Other Attack Patterns
In addition to the threats described above, cybersecurity teams need to defend against a variety of other attacks as well. These include:
Malicious actors, including rival marketplaces, can configure bots that automatically place in-demand merchandise into carts. This tactic is frequently used to try thwart sales and prevent trending SKUs from gaining traction during the run-up to peak buying periods. Depending on the eCommerce site’s configuration and backend ERP, this can have the same effect on inventory management systems as real orders. This artificially depletes inventory, and causes the product to display to real prospective customers as being out of stock. Clearly, this form of bot attack can cause major losses to business owners.
Advertising fraud involves bots mimicking the behavior of real users by clicking on pay-per-click (PPC) banner and text advertisements overlaid upon an eCommerce marketplace. This has the result of upping advertisers’ PPC spends and degrading their ROI, thereby discouraging them from continuing to run campaigns with that marketplace. Over time, it will also damage the ability of the site to run ads from that network.

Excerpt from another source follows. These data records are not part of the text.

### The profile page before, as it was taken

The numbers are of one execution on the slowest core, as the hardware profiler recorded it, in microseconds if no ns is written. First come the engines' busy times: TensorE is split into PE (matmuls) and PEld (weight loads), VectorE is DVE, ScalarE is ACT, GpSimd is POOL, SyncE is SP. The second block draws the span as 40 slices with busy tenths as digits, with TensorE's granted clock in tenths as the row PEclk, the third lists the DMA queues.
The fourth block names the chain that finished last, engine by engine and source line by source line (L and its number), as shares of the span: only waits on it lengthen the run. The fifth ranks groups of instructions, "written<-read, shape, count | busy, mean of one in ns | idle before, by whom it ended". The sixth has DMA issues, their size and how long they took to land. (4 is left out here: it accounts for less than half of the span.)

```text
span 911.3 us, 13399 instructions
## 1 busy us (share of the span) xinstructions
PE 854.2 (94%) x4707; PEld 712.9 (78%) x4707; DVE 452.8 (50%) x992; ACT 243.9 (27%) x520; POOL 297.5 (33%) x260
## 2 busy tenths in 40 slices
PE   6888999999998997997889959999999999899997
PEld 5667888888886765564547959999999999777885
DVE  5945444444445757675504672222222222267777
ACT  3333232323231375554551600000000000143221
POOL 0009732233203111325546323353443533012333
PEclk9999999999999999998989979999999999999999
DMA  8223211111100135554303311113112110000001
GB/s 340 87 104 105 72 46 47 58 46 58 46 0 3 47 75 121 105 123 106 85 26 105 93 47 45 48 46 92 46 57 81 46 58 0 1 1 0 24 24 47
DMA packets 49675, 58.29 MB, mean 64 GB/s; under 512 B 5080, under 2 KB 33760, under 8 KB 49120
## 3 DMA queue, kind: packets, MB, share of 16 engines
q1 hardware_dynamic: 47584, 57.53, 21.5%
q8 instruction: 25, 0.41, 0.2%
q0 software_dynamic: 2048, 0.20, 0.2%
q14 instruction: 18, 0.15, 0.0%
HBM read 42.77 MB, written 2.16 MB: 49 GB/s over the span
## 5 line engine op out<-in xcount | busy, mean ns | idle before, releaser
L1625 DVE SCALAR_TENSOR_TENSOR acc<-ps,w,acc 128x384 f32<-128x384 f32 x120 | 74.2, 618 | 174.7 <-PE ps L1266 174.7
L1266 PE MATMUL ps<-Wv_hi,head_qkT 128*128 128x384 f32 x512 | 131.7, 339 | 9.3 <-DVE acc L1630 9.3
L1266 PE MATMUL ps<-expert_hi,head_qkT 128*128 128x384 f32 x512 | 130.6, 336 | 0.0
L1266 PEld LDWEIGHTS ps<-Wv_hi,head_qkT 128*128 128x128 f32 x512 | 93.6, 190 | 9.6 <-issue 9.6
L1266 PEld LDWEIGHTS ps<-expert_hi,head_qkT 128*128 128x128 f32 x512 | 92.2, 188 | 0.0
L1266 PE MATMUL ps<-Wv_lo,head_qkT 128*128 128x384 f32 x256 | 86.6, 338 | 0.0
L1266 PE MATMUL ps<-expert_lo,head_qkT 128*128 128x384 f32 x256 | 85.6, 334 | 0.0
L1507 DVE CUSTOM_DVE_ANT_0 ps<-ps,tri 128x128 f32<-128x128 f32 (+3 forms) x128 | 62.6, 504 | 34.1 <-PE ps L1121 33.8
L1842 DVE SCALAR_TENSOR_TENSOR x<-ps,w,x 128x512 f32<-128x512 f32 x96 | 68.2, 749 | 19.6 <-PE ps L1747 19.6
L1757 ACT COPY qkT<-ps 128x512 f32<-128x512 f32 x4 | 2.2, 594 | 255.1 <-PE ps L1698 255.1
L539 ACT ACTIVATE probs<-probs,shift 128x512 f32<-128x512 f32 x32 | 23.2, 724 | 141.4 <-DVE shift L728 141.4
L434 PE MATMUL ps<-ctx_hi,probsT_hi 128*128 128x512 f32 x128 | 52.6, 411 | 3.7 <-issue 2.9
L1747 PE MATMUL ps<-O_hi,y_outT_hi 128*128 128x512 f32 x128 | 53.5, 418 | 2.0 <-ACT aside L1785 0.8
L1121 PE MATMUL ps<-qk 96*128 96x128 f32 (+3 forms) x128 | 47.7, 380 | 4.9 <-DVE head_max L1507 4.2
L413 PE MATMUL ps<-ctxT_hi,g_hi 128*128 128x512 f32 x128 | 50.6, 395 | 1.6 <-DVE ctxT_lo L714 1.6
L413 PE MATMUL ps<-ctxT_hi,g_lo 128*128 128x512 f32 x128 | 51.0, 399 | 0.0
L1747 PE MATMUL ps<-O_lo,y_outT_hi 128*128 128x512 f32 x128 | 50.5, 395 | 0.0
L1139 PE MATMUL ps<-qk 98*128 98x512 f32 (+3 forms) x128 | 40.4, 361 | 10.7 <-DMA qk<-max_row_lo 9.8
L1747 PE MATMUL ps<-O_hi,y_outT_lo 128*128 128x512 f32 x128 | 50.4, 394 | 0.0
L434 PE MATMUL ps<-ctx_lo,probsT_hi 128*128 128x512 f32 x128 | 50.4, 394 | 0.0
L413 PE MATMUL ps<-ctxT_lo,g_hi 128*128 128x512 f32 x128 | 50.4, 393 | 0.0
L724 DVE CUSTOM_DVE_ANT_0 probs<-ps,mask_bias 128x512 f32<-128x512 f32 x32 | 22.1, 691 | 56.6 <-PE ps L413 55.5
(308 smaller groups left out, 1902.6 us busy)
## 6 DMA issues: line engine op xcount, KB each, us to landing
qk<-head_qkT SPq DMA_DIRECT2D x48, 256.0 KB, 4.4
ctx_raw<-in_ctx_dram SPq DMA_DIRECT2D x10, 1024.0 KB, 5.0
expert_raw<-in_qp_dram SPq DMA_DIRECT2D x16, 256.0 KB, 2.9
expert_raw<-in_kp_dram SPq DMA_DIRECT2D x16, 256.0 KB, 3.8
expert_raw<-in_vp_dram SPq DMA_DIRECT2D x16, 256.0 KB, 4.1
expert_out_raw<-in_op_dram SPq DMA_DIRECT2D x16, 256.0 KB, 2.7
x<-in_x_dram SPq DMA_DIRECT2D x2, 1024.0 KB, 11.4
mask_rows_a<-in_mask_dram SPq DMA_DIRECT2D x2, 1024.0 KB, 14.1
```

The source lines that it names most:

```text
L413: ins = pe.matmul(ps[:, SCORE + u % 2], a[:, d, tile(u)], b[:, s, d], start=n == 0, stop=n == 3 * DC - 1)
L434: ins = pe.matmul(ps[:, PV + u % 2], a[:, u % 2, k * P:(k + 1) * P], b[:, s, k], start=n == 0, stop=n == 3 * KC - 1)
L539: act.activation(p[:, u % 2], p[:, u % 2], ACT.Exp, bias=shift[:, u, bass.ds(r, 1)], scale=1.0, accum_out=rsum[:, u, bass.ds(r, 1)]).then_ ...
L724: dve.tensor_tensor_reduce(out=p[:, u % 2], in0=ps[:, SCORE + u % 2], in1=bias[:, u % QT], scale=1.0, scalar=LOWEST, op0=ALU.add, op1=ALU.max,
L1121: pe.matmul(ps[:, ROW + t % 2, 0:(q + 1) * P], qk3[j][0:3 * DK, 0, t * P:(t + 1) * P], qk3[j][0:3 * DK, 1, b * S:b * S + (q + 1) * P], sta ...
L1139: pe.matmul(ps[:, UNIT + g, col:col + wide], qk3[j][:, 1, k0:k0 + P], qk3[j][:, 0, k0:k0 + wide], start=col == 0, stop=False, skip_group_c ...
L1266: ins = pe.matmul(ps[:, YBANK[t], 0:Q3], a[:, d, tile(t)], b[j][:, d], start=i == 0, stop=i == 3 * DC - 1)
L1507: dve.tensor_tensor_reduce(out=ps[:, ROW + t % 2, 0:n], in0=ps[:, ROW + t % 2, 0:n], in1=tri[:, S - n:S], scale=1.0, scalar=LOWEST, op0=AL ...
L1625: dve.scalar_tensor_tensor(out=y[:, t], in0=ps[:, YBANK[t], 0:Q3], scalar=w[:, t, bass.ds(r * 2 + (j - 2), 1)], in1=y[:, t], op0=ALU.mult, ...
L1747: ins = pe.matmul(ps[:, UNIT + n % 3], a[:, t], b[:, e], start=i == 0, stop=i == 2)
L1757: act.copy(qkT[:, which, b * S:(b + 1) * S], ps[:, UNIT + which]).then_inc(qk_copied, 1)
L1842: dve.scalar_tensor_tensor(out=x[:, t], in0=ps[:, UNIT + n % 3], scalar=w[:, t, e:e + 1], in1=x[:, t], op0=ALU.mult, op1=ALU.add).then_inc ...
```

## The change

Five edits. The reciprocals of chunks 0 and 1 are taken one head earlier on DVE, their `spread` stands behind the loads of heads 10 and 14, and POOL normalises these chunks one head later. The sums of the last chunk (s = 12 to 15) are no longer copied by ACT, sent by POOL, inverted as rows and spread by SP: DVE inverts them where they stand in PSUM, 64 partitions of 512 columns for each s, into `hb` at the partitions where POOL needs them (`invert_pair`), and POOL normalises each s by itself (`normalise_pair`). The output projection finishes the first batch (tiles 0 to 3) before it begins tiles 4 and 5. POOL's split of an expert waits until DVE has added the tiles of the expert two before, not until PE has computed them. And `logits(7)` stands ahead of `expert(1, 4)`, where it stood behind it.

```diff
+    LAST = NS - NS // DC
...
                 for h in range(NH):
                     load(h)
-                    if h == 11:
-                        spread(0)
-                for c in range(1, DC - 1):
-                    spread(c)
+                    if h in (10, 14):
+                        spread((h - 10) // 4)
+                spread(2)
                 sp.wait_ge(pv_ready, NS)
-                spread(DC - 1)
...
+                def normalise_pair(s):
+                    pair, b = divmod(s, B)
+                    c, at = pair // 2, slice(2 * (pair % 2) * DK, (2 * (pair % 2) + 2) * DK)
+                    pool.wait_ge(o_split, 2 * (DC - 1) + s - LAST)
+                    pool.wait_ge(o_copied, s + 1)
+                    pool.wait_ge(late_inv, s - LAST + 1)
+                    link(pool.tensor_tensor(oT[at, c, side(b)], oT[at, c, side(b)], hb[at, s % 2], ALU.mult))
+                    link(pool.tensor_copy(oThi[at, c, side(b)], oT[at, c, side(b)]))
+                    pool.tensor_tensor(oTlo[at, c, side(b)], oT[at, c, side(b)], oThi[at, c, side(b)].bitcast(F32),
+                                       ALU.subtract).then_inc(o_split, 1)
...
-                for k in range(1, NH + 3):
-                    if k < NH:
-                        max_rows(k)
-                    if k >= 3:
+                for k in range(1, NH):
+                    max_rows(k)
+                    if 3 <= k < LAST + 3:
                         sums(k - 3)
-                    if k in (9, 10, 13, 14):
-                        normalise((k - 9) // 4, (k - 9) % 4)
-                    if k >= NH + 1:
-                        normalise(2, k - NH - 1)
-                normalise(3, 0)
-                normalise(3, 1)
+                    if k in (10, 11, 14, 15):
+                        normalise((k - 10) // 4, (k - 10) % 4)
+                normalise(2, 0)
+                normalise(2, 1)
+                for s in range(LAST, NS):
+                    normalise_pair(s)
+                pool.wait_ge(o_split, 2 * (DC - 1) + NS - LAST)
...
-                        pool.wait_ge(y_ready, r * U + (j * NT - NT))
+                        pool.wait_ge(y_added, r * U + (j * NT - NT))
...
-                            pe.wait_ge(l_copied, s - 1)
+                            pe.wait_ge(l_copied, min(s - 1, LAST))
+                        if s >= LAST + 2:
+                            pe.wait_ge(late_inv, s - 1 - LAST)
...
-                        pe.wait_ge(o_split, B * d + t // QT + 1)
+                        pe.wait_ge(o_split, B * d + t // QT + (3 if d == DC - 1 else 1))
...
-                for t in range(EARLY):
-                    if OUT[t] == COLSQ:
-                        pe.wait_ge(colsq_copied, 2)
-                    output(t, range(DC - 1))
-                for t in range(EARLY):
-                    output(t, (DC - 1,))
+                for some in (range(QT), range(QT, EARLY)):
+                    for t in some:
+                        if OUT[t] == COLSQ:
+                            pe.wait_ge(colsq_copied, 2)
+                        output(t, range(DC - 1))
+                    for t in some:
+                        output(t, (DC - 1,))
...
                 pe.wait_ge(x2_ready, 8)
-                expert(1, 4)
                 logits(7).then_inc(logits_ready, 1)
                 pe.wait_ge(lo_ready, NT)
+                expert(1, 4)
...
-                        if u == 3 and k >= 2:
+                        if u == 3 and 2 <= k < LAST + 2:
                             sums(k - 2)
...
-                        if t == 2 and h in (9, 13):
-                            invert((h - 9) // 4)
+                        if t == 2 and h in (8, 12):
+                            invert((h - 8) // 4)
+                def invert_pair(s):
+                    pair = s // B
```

False Account Creation and Bot-Bidding
In auction-based marketplaces, bots can be used to artificially drive up bids. To do this, fake bot accounts need to be created. Reblaze inspects not only the technical parameters (such as the user agent and IP address) of new account registrations, but also the behavior of these “users”, comparing their actions to biometric behavioral profiles constructed by Machine Learning from accrued behavioral data of legitimate users. Attempts at automated account creation are flagged and blocked. This creates a vital second line of defense to methods such as reCAPTCHA, ensuring that only legitimate users are allowed to create accounts—not only on auction sites, but on all types of eCommerce sites and web applications.
Credential Stuffing and Account Takeover
Credential stuffing involves malicious bots “stuffing” usernames and passwords into eCommerce sites in order to gain access to accounts. The credentials used are usually obtained from data breaches of other sites, whether obtained directly or purchased on the black market. Once bots gain access, they can attempt to change credentials to lock out their rightful owners. Those operating the accounts can use them to fraudulently buy goods or perform other illicit activities.
Finally, eCommerce websites are liable to have their pricing data and other content scraped by competitors (which then undercut their prices), or by data aggregators which sell it for a variety of purposes—most of which are ultimately harmful to the victimized site.
The Need for a Multifaceted Approach
Large eCommerce websites present a wide variety of opportunities for illicit gain. Thus, they are likely to remain, for the foreseeable future, heavily targeted by cybercriminals.
eCommerce sites face a variety of threats: everything from competing retailers trying to suppress their competitors by orchestrating DDoS attacks around peak purchasing periods, to cybercriminals building networks of compromised or fake accounts with credentials obtained from data breaches.
To protect against these threats, eCommerce site owners need to operate multifaceted protection systems that include a next-generation WAF, DDoS protection, sophisticated bot detection, and behavioral analysis tools.